A. Repeat-primed PCR
B. Amplicon-length PCR
C. Targeted NOTCH2NLC analysis
D. Whole-exome sequencing
E. Skin biopsy
Answer
D. Whole-exome sequencing
Explanation: Standard WES may not adequately evaluate repeat expansions within noncoding regions.
Question 5
The most important lesson from this case is:
A. Prostate enlargement always explains urinary retention.
B. NIID should only be considered after gait impairment develops.
C. Autonomic dysfunction can be the earliest manifestation of NIID.
D. Whole-exome sequencing excludes repeat expansion disorders.
E. Peripheral neuropathy is uncommon in NIID.
Answer
C. Autonomic dysfunction can be the earliest manifestation of NIID.

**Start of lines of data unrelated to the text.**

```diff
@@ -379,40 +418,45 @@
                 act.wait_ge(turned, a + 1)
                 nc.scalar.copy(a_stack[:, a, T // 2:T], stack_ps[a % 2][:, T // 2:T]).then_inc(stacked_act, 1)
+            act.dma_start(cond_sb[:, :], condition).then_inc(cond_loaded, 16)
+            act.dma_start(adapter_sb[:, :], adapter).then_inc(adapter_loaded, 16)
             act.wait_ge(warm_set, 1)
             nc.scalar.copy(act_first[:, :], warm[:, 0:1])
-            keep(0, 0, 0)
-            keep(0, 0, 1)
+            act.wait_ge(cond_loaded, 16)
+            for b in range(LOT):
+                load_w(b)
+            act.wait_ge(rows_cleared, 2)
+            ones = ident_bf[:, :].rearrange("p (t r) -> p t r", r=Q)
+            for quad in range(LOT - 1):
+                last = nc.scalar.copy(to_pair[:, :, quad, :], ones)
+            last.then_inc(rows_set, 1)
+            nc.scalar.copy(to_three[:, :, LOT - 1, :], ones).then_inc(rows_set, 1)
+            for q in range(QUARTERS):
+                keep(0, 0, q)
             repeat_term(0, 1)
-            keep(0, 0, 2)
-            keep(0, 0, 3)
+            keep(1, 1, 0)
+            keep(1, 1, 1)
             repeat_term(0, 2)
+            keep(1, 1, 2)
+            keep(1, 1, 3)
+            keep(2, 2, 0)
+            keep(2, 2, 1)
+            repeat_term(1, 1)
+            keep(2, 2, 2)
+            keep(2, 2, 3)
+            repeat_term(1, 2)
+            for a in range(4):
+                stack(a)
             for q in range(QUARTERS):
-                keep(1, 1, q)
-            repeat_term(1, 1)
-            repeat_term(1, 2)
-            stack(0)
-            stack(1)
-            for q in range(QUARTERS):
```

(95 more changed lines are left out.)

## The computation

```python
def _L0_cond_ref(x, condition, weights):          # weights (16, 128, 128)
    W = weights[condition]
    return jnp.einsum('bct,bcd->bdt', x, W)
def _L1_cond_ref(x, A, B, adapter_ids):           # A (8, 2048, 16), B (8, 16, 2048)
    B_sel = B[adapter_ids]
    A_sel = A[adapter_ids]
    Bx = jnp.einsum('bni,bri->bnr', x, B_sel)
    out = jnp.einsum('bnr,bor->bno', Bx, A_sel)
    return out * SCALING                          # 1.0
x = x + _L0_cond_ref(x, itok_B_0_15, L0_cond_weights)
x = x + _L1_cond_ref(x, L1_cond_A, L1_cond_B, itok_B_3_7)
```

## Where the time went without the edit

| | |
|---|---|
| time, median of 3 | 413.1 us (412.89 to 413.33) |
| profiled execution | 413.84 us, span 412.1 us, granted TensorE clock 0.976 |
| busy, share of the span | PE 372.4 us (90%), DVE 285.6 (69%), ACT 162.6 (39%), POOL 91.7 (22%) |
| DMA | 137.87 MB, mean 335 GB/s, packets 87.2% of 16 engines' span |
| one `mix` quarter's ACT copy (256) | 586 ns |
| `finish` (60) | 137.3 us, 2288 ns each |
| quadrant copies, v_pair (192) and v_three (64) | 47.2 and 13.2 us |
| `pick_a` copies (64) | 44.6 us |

Explanation: This case demonstrated isolated overflow incontinence for eight years before the diagnosis of NIID, emphasizing the need to recognize autonomic symptoms as an early manifestation.
Take-Home Message
When urinary dysfunction appears disproportionate to urologic disease, especially when accompanied by cognitive decline or subtle neurologic findings, clinicians should broaden the differential beyond the genitourinary tract. In NIID, autonomic symptoms may precede overt neurologic manifestations by years, and the combination of the MRI "lace sign" with targeted NOTCH2NLC testing can establish the diagnosis long before the full syndrome becomes apparent.